== Problem requirements ==
Beginning with the first line below, please repeat the material exactly, ending with the line that includes "load to land.".

== Extracted data ==
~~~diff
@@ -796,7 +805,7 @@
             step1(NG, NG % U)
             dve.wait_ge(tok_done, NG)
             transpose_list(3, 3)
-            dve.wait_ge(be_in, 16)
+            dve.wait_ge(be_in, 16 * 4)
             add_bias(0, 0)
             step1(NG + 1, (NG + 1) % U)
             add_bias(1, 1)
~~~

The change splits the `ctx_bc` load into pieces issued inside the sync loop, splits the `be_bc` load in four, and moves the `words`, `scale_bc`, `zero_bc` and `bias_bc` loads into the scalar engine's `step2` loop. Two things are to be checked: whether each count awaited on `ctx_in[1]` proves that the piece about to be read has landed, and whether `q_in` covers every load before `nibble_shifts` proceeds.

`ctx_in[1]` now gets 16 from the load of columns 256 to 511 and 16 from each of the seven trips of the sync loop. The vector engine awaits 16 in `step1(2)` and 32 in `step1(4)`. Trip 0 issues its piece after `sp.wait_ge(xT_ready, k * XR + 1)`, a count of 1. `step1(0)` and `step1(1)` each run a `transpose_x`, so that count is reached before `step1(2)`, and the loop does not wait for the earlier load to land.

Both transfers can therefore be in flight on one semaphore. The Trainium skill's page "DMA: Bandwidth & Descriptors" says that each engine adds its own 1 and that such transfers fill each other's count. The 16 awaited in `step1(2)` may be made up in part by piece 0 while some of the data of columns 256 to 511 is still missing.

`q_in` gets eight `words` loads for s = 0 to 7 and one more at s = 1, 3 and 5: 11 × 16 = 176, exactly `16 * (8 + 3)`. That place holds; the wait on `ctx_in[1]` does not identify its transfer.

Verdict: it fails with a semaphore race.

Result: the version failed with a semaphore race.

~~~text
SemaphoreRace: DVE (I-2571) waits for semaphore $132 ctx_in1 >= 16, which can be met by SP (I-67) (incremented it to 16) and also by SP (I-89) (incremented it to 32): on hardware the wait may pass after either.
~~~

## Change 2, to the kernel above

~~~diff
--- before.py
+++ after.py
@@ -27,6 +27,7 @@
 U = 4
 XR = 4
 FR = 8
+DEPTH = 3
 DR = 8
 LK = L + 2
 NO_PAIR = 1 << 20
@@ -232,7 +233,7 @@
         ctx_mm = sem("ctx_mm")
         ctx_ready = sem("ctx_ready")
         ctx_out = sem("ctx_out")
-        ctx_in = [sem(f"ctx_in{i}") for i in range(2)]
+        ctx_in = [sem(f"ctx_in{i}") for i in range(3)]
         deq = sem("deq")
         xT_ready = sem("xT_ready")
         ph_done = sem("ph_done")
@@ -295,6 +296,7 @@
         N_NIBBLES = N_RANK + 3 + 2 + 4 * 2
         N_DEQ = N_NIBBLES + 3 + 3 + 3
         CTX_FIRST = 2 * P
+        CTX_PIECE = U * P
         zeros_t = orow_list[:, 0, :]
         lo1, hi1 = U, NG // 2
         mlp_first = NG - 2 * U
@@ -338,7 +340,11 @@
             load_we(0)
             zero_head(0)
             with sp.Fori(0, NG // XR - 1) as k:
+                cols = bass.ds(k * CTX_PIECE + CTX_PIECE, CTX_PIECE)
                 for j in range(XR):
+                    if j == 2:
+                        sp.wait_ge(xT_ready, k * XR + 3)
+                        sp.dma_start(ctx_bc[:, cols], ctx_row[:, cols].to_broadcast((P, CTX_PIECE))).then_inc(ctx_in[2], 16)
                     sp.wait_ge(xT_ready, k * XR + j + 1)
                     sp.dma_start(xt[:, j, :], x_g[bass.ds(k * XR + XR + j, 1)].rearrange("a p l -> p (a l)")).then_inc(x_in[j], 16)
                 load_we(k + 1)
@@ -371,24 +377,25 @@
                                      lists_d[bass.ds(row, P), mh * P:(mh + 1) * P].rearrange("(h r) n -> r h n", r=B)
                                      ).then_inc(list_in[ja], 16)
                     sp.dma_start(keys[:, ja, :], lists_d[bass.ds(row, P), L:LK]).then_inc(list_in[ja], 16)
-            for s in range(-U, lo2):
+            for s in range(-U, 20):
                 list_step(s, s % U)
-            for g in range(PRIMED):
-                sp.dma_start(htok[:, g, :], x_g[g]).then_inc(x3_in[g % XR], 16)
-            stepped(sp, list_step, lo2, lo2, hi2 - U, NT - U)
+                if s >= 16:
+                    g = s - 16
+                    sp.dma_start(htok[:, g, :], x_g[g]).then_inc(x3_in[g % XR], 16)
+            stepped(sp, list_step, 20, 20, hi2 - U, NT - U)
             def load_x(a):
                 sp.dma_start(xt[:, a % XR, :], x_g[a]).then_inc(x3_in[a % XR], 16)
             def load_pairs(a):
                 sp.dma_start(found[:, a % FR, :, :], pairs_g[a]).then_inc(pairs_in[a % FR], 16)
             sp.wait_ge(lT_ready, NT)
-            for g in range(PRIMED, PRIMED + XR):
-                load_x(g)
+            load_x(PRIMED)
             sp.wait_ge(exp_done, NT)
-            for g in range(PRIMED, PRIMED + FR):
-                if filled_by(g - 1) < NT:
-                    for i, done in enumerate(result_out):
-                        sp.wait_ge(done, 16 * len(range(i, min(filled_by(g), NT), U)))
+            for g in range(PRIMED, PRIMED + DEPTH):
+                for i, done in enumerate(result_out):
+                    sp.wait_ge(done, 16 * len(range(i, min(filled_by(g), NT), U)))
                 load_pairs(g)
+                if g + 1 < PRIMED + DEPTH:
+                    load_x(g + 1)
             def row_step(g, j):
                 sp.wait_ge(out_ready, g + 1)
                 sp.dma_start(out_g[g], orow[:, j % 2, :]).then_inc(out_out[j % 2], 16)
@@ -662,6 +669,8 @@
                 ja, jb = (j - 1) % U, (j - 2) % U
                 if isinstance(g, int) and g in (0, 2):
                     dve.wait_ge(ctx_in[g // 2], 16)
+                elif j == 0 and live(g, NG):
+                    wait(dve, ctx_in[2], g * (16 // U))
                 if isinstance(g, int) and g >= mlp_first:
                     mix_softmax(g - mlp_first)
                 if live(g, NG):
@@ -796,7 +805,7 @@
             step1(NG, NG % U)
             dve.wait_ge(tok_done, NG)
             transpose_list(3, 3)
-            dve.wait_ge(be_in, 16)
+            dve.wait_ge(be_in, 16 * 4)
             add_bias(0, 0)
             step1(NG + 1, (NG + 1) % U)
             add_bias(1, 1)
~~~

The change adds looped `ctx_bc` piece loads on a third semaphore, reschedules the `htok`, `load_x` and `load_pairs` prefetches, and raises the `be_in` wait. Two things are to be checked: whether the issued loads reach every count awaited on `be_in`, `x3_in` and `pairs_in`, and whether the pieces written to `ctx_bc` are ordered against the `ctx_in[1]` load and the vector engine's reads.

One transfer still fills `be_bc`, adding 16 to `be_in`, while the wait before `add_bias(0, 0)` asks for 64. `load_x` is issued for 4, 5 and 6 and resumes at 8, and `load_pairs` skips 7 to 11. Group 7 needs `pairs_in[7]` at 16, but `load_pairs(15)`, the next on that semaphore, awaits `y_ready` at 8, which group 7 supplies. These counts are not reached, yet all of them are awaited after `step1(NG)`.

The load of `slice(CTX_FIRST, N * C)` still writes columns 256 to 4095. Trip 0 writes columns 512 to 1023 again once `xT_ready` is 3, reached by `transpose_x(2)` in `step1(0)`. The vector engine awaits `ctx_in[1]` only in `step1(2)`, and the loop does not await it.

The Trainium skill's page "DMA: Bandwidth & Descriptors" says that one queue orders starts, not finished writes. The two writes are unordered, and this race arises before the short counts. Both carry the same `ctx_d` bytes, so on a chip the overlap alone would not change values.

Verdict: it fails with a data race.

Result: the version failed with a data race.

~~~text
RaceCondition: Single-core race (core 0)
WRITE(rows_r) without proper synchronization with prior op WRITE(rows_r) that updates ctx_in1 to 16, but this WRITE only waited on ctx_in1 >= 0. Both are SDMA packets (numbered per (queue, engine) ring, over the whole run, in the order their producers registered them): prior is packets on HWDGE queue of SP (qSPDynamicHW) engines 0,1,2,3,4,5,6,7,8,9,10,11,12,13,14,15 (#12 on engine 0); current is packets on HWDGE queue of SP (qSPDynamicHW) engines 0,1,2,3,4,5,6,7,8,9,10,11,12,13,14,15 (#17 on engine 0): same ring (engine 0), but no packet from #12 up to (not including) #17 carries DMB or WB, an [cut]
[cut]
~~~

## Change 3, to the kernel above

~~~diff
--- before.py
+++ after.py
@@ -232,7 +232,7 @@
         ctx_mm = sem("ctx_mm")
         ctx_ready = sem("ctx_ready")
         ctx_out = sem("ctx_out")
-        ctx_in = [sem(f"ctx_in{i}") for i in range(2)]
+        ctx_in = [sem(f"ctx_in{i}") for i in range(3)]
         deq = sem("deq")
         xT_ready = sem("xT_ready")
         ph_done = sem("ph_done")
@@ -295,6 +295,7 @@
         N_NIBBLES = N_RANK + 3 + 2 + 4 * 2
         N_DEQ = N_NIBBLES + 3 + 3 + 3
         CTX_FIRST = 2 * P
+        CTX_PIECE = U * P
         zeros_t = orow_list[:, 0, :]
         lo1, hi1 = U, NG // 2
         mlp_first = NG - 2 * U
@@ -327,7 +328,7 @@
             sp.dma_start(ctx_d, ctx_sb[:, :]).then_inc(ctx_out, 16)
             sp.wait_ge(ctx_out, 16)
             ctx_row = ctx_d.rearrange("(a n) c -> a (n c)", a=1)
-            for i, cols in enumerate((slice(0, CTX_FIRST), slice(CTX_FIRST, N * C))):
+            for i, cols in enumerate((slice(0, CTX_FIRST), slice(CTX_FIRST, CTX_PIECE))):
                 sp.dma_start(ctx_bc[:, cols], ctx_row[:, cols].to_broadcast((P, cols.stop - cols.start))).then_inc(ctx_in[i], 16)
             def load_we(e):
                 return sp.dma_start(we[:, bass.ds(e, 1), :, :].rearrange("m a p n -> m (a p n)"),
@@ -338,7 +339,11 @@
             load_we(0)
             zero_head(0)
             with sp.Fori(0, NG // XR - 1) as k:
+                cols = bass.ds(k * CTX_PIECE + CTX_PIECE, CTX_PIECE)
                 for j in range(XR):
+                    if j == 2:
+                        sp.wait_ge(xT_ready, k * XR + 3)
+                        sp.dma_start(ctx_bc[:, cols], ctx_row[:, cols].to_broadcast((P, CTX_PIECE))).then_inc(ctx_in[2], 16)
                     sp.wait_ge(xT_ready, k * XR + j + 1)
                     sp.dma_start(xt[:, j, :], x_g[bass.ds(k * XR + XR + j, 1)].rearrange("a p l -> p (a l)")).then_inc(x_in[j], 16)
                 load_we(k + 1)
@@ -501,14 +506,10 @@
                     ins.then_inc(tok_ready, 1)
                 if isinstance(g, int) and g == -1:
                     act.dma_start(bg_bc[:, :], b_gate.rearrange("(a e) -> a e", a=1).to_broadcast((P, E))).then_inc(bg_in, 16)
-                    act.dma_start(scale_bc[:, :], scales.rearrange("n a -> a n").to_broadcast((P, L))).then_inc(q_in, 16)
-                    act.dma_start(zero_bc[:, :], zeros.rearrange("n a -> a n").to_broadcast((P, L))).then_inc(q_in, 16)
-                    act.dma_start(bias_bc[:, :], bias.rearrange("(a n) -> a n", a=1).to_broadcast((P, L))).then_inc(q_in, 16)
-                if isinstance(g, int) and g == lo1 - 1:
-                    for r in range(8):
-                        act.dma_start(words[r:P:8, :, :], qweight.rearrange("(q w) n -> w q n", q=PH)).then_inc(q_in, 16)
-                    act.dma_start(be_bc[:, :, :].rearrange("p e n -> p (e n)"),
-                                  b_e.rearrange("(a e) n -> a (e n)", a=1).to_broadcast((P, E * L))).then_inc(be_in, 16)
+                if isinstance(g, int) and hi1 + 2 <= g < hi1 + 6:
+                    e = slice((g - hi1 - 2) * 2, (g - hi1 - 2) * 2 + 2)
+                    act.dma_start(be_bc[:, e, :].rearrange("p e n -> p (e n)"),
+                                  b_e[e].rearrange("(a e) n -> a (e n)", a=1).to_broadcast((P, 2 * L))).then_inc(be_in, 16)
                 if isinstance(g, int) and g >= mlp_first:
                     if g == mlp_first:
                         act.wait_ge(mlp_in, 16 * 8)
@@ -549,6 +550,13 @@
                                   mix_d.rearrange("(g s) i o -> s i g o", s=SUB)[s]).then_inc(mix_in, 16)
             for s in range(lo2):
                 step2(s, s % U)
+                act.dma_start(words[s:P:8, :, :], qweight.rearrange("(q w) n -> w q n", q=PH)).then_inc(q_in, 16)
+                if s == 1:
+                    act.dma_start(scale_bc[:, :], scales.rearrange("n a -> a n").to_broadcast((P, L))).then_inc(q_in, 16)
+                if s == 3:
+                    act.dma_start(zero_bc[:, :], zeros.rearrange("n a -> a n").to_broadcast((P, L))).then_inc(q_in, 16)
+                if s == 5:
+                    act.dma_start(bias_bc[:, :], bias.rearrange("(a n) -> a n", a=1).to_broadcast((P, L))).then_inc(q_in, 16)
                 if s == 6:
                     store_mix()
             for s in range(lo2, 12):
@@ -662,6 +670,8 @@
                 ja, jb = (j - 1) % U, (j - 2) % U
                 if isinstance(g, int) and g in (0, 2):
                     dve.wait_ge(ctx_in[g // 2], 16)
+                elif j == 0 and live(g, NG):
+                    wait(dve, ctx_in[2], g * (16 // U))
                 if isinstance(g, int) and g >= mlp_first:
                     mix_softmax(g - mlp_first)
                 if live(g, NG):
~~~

== Written response ==
~~~diff
@@ -796,7 +805,7 @@
             step1(NG, NG % U)
             dve.wait_ge(tok_done, NG)
             transpose_list(3, 3)
-            dve.wait_ge(be_in, 16)
+            dve.wait_ge(be_in, 16 * 4)
             add_bias(0, 0)
             step1(NG + 1, (NG + 1) % U)
             add_bias(1, 1)
~~~

The change splits the `ctx_bc` load into pieces issued inside the sync loop, splits the `be_bc` load in four, and moves the `words`, `scale_bc`, `zero_bc` and `bias_bc` loads into the scalar engine's `step2` loop. Two things are to be checked: whether each count awaited on `ctx_in[1]` proves that the piece about to be read has landed, and whether `q_in` covers every load before `nibble_shifts` proceeds.

`ctx_in[1]` now gets 16 from the load of columns 256 to 511 and 16 from each of the seven trips of the sync loop. The vector engine awaits 16 in `step1(2)` and 32 in `step1(4)`. Trip 0 issues its piece after `sp.wait_ge(xT_ready, k * XR + 1)`, a count of 1. `step1(0)` and `step1(1)` each run a `transpose_x`, so that count is reached before `step1(2)`, and the loop does not wait for the earlier load to land.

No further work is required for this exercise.